Another drawback is that the book lacks any bibliography, although it does have
a very nice index. But these are minor faults that cannot detract much if
anything at all from the priceless value and five star rating. I venture to
recommend this book to everyone who is seriously interested in Richard Wagner's
life, personality and works, and is still a beginner in this rather dangerous
field.
Afterthoughts [November 2011]
More than two
years have passed since I wrote the very superficial review above. Meanwhile I
have re-read Mr Magee's wise little book several times. I have yet to cease marvelling
how much one may gain from mere 90 pages, so well-written that one easily
finishes them in a single, and not too long, sitting. Since I do believe Mr
Magee's remarkable insight into Wagner's mind deserves a good deal more than
the perfunctory remarks above, here are some desultory reflections more.
To begin with
some caveats in addition to the ones mentioned above (one of which will be
discussed in detail later), there are two major ones I would like to address –
even though both are really very minor defects.
It may be
useful to keep in mind that some background knowledge of Wagner's life and
works – nothing extensive really, a cursory glance at Wikipedia will do – is
likely to improve one's appreciation. After all, one reads Mr Magee for his
striking parallels and perceptive observations, not for biographical details
and information about the music. The reader who is fairly familiar with the
broad outlines of the subject needn't worry that they will spoil the book. To
the contrary: if anything, my slowly growing familiarity with Wagner's life and
music between the different readings actually increases my benefits from Mr
Magee's text. That said, the book is quite intelligible and enjoyable even for
perfect beginners, even if some of the more subtle points may be lost on them.
The only
other thing to blame Mr Magee for I can think of - if that sentence makes any
sense – is that he is a little sloppy scholarly. The lack of bibliography is a
serious drawback which I have already mentioned; in addition, though the author
does as a general rule indicate the authors and the books he quotes from,
sometimes his attitude in this respect is a little careless. This is
particularly true with Wagner's own writings which are often quoted unsourced.

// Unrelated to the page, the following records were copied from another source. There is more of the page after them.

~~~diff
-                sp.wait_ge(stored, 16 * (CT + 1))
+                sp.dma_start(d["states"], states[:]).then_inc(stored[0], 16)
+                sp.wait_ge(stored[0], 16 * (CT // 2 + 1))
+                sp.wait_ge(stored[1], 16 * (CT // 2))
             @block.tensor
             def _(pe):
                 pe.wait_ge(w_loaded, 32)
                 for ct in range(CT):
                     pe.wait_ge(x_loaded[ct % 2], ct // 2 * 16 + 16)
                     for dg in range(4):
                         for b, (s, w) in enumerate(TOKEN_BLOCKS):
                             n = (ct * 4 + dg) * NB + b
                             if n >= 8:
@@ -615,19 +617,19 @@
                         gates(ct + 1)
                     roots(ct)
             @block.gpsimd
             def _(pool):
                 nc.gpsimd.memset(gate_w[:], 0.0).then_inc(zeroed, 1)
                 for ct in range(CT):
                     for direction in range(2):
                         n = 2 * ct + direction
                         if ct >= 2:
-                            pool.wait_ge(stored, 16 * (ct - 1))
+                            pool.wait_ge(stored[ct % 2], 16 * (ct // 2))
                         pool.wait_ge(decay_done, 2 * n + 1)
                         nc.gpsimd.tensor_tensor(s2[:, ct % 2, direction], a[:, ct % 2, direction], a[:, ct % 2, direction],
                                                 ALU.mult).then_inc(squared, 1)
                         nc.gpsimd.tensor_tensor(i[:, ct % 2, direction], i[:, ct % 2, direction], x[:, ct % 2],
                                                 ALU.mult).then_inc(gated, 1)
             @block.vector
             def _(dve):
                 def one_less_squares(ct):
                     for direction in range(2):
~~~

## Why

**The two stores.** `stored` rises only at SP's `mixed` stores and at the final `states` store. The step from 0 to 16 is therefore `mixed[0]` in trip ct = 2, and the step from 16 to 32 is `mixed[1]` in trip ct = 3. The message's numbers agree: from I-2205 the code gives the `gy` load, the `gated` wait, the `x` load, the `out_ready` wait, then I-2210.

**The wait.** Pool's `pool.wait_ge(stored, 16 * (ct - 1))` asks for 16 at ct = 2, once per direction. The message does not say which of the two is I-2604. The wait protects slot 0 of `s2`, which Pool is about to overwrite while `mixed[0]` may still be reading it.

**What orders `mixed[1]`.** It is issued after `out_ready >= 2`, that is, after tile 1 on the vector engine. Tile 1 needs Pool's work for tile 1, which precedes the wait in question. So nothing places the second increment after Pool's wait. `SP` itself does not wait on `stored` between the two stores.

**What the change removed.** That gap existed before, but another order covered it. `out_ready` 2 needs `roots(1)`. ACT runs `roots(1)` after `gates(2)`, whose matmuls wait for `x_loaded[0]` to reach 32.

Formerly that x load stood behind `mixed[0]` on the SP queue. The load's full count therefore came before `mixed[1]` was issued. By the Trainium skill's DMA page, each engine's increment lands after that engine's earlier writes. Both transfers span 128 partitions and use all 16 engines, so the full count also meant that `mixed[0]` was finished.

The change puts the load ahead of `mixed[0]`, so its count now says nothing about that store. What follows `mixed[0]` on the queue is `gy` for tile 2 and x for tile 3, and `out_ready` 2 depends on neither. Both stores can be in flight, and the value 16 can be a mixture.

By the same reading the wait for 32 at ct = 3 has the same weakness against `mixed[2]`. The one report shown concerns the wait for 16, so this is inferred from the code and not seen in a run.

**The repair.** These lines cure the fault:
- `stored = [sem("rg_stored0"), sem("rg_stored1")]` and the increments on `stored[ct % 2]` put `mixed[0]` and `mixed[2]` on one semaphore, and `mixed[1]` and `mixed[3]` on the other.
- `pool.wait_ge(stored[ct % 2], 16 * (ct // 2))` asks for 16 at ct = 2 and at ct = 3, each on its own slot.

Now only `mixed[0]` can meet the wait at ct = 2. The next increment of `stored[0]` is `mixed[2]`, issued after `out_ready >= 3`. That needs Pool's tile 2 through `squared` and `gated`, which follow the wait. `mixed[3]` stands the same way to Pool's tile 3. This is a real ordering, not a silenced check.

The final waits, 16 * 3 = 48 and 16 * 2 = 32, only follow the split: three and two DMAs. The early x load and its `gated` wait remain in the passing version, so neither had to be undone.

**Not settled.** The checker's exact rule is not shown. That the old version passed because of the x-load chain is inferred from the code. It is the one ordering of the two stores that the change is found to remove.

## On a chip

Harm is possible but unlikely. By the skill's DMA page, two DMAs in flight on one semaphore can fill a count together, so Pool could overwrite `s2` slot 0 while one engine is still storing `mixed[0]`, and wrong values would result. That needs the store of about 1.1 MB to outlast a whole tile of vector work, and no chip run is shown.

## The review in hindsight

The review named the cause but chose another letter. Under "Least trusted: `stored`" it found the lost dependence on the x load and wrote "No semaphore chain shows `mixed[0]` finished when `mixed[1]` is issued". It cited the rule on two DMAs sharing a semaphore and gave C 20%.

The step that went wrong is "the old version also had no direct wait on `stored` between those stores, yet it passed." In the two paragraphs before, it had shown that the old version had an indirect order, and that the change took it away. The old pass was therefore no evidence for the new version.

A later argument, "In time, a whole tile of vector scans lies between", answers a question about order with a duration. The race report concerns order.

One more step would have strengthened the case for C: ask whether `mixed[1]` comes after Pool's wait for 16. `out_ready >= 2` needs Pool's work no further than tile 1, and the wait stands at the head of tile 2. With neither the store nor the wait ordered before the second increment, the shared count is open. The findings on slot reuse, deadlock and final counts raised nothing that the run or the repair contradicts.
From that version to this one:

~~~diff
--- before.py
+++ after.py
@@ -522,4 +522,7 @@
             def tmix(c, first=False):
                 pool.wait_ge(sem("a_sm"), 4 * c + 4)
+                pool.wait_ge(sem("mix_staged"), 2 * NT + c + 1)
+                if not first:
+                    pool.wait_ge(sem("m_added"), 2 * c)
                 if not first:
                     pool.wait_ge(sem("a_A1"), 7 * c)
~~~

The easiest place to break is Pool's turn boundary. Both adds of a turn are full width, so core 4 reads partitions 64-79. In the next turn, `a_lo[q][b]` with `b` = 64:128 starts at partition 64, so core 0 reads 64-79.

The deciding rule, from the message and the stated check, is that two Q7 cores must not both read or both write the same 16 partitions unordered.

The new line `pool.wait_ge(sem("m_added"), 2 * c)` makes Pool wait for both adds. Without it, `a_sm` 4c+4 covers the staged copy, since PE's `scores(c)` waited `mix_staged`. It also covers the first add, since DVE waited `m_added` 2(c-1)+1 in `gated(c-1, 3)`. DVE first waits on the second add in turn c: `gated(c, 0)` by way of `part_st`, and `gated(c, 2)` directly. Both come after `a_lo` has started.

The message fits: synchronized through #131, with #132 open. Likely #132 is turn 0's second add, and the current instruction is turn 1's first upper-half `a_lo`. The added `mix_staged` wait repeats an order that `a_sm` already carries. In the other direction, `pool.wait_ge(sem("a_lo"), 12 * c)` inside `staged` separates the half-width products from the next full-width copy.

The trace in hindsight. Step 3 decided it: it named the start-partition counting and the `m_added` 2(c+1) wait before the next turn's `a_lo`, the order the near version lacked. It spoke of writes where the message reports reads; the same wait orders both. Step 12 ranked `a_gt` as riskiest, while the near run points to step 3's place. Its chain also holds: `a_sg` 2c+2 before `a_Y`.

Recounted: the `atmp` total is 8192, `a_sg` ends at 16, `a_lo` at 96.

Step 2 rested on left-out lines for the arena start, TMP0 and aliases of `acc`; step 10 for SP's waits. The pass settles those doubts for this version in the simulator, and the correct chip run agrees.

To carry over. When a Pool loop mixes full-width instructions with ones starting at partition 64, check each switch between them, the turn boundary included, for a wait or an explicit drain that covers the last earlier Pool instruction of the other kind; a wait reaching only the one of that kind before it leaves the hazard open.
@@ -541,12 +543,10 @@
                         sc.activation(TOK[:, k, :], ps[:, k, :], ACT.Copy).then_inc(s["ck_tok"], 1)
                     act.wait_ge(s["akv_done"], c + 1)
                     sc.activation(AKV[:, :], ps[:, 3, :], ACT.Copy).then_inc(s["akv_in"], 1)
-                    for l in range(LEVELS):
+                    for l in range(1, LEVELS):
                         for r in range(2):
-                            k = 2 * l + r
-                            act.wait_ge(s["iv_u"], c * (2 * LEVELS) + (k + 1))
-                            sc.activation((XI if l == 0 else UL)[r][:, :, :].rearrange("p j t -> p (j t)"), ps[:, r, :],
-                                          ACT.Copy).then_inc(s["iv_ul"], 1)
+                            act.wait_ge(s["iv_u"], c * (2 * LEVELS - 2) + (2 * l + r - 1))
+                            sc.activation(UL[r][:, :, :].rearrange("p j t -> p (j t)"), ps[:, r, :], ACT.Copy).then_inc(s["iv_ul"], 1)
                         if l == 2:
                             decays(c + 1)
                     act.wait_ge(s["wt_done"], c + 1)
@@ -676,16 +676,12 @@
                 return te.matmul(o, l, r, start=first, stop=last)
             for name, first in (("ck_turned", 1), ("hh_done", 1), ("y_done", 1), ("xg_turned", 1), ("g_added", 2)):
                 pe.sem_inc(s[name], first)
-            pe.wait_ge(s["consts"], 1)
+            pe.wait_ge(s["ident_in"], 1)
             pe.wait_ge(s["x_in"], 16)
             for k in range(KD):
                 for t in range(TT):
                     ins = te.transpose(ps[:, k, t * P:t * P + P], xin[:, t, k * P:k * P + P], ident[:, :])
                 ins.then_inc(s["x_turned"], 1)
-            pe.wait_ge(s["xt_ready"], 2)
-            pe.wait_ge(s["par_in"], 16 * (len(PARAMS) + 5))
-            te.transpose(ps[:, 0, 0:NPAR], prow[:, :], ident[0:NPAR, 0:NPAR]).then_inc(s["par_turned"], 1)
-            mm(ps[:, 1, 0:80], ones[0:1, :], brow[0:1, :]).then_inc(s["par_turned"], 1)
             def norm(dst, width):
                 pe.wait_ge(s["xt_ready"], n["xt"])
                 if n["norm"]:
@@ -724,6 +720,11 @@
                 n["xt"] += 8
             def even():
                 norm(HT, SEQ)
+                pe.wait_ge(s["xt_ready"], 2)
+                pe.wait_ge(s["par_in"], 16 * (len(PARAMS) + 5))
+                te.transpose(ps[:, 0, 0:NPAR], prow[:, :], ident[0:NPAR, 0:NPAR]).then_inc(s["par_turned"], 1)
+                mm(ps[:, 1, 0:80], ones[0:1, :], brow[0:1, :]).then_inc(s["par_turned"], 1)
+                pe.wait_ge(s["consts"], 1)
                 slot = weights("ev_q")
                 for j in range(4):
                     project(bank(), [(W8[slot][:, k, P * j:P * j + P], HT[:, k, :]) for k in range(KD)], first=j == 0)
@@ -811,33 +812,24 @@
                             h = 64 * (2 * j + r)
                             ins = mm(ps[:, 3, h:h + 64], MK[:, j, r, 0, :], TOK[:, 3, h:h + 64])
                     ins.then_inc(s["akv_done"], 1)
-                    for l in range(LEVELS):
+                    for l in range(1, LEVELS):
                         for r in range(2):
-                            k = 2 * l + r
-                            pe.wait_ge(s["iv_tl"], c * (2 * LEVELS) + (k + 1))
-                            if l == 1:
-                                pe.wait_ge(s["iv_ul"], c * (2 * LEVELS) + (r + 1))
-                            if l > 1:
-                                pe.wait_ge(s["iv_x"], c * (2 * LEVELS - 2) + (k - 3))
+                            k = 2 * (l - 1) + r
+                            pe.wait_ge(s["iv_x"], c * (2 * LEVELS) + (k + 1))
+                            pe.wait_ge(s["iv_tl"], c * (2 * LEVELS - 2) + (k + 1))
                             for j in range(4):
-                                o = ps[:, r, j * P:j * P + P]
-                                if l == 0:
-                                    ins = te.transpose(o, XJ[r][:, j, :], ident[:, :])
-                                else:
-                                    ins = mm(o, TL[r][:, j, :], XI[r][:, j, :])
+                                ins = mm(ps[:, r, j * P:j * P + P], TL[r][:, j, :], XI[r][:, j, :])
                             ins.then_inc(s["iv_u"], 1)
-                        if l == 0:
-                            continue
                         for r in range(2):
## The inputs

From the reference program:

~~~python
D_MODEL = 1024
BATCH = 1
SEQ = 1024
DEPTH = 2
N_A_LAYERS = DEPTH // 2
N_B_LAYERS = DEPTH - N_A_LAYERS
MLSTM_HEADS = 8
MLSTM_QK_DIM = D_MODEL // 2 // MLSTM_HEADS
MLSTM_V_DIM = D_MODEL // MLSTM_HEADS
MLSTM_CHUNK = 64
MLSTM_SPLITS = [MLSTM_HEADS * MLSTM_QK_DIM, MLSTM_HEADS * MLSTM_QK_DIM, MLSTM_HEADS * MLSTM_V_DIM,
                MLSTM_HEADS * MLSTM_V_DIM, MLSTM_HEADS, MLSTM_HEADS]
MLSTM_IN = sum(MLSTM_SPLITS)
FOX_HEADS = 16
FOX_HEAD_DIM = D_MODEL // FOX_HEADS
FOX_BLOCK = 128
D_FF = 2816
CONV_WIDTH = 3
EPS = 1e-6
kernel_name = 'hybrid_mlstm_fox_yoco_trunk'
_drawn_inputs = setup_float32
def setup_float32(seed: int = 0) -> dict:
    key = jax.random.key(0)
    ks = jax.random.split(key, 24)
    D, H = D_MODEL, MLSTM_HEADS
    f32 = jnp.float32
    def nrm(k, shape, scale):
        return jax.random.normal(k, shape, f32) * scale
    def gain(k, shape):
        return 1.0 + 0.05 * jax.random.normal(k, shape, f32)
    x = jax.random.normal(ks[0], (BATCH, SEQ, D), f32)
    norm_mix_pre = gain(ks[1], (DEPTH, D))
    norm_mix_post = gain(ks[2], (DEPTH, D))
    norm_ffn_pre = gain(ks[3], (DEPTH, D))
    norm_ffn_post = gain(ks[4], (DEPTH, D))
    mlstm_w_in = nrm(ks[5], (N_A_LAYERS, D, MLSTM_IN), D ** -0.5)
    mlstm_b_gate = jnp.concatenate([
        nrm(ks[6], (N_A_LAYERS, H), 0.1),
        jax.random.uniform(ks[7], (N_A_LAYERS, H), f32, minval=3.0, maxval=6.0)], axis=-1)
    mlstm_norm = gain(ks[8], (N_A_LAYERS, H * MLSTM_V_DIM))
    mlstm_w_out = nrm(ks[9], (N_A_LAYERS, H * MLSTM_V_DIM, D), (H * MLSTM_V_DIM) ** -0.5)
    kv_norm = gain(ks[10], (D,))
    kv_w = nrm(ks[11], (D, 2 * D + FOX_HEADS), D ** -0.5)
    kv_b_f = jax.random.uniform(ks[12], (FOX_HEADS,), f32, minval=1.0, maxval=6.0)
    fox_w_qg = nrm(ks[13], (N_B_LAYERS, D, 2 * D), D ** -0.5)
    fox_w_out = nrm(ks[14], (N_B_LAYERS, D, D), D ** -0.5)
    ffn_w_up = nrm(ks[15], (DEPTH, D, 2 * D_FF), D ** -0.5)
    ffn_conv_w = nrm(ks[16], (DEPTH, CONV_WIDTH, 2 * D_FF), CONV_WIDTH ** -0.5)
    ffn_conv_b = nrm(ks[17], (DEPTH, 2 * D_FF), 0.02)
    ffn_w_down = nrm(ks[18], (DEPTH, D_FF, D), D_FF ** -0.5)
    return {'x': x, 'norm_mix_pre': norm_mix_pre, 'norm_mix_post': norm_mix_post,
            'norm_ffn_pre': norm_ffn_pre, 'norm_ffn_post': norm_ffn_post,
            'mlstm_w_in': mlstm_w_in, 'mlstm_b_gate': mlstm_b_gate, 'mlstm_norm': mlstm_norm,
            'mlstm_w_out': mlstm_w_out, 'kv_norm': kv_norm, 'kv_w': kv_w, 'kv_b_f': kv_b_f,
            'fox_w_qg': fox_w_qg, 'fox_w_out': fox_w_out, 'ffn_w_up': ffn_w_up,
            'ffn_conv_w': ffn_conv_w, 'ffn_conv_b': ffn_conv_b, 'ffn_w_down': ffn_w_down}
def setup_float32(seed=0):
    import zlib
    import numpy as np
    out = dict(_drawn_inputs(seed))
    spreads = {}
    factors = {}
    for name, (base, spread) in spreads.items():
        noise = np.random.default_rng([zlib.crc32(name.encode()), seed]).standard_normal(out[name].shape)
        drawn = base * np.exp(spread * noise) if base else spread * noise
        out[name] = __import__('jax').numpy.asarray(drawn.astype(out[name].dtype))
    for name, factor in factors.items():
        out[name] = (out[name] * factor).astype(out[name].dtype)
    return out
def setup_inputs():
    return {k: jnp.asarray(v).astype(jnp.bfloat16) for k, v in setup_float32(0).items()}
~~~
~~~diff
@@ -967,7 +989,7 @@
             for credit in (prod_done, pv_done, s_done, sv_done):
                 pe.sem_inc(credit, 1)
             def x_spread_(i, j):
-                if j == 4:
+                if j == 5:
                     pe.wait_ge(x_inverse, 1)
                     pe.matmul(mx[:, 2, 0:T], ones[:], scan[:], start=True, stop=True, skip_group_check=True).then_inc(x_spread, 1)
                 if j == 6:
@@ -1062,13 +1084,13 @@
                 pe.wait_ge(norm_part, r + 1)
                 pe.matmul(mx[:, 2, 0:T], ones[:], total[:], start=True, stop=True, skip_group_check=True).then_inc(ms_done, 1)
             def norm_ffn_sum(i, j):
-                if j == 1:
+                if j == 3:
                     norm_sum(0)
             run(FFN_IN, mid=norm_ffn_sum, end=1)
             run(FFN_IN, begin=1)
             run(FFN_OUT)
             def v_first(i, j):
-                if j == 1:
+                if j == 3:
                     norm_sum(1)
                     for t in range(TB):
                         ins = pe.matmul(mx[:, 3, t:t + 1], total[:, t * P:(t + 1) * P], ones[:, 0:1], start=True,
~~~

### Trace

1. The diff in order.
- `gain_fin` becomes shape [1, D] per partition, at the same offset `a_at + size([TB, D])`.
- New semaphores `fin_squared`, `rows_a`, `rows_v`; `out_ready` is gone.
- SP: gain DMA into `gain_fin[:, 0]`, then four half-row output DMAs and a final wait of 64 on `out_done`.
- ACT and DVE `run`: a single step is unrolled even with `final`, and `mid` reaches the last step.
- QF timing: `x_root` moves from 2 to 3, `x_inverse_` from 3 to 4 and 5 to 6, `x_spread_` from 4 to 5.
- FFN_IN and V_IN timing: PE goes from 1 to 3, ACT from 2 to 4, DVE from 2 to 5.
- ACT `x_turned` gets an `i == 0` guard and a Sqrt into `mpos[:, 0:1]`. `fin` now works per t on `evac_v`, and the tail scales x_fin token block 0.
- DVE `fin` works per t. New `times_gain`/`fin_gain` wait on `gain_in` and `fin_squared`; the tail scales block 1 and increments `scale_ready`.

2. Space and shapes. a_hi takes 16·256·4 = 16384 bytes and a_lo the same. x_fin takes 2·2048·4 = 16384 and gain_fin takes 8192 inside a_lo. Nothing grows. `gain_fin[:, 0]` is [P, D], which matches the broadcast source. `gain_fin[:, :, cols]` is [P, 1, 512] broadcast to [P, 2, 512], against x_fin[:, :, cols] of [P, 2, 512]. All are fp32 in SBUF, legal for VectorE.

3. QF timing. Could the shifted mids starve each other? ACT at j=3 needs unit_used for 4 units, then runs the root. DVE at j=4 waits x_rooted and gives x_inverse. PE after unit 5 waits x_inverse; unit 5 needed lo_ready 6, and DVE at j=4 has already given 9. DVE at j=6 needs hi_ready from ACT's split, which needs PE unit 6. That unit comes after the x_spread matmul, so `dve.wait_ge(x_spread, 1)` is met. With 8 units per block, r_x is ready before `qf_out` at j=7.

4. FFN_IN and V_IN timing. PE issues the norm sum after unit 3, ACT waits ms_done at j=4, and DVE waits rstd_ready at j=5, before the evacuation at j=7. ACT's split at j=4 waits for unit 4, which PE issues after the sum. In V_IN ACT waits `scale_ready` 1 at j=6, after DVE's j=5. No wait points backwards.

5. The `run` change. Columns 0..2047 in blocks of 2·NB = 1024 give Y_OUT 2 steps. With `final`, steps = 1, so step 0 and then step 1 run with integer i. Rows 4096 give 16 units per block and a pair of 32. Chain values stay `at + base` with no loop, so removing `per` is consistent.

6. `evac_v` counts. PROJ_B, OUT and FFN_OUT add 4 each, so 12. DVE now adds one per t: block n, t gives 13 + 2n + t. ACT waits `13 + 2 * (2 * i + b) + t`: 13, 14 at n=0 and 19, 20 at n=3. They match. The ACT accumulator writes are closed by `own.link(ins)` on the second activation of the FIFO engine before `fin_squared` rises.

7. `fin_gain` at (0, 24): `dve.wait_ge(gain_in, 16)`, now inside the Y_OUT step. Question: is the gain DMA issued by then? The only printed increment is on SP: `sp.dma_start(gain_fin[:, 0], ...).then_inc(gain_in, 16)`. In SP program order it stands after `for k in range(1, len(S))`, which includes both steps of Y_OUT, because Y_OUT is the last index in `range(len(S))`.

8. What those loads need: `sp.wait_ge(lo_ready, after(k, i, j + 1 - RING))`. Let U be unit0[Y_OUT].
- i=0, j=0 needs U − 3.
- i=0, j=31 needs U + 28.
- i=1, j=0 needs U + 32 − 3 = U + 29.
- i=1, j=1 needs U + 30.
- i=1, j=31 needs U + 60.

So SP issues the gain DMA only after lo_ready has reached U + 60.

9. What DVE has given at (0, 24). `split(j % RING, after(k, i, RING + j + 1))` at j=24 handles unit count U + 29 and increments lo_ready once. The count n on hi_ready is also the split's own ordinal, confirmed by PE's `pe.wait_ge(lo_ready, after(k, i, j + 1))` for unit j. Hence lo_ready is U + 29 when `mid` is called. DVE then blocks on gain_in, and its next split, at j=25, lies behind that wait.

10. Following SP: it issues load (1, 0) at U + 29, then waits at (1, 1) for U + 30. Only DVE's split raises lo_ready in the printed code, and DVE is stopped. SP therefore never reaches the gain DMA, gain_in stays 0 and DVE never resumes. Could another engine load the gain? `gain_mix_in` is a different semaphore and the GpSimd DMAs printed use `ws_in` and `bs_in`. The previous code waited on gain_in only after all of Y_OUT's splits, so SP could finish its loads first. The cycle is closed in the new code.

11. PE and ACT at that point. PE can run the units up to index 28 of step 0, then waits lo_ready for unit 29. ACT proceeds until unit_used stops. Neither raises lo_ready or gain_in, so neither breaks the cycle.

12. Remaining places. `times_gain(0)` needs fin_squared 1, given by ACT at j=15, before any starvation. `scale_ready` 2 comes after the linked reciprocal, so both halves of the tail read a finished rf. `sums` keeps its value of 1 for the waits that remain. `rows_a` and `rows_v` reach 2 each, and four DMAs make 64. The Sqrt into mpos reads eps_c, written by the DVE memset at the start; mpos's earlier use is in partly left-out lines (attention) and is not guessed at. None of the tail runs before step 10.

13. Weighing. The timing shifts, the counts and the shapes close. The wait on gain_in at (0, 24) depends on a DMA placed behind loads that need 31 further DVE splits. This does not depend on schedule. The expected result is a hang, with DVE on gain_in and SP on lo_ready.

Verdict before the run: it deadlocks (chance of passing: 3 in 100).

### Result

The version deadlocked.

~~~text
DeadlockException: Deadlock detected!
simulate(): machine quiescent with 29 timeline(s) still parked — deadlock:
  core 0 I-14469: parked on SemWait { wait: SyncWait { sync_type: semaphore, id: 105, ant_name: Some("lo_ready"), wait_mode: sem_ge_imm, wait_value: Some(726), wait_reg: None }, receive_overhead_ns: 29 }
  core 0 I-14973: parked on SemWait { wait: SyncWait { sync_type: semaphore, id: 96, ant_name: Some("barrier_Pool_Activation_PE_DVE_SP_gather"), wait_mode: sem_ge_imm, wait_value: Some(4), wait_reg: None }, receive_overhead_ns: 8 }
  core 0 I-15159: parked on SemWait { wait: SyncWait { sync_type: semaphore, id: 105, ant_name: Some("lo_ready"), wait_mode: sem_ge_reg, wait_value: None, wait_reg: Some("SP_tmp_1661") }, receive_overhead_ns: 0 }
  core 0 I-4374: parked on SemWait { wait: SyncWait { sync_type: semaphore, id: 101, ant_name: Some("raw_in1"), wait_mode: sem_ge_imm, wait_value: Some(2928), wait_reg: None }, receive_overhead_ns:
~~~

Then again, Mr Magee makes no pretences about his little book being a scholarly
study or anything of the kind. It is a collection of essays in which, by virtue
of necessity, personal opinions and reflections prevail over the somewhat
forbidding striving for objectivity of the scholar.
Having said
all that, Mr Magee's credentials are very good and there is no reason to doubt
his integrity. Quite obviously he knows very well what he is writing about. For
instance, all quotations from Wagner's nearly unreadable literary works were
newly translated from the German originals by the author himself. He is equally
well familiar with all of Wagner's mature works for the stage, including their
libretti, music and performance history. On top of all that, though he modestly
admits his limitations in this respect, Mr Magee's knowledge of musical (and
not only) history and literature seems to be quite a bit above the average.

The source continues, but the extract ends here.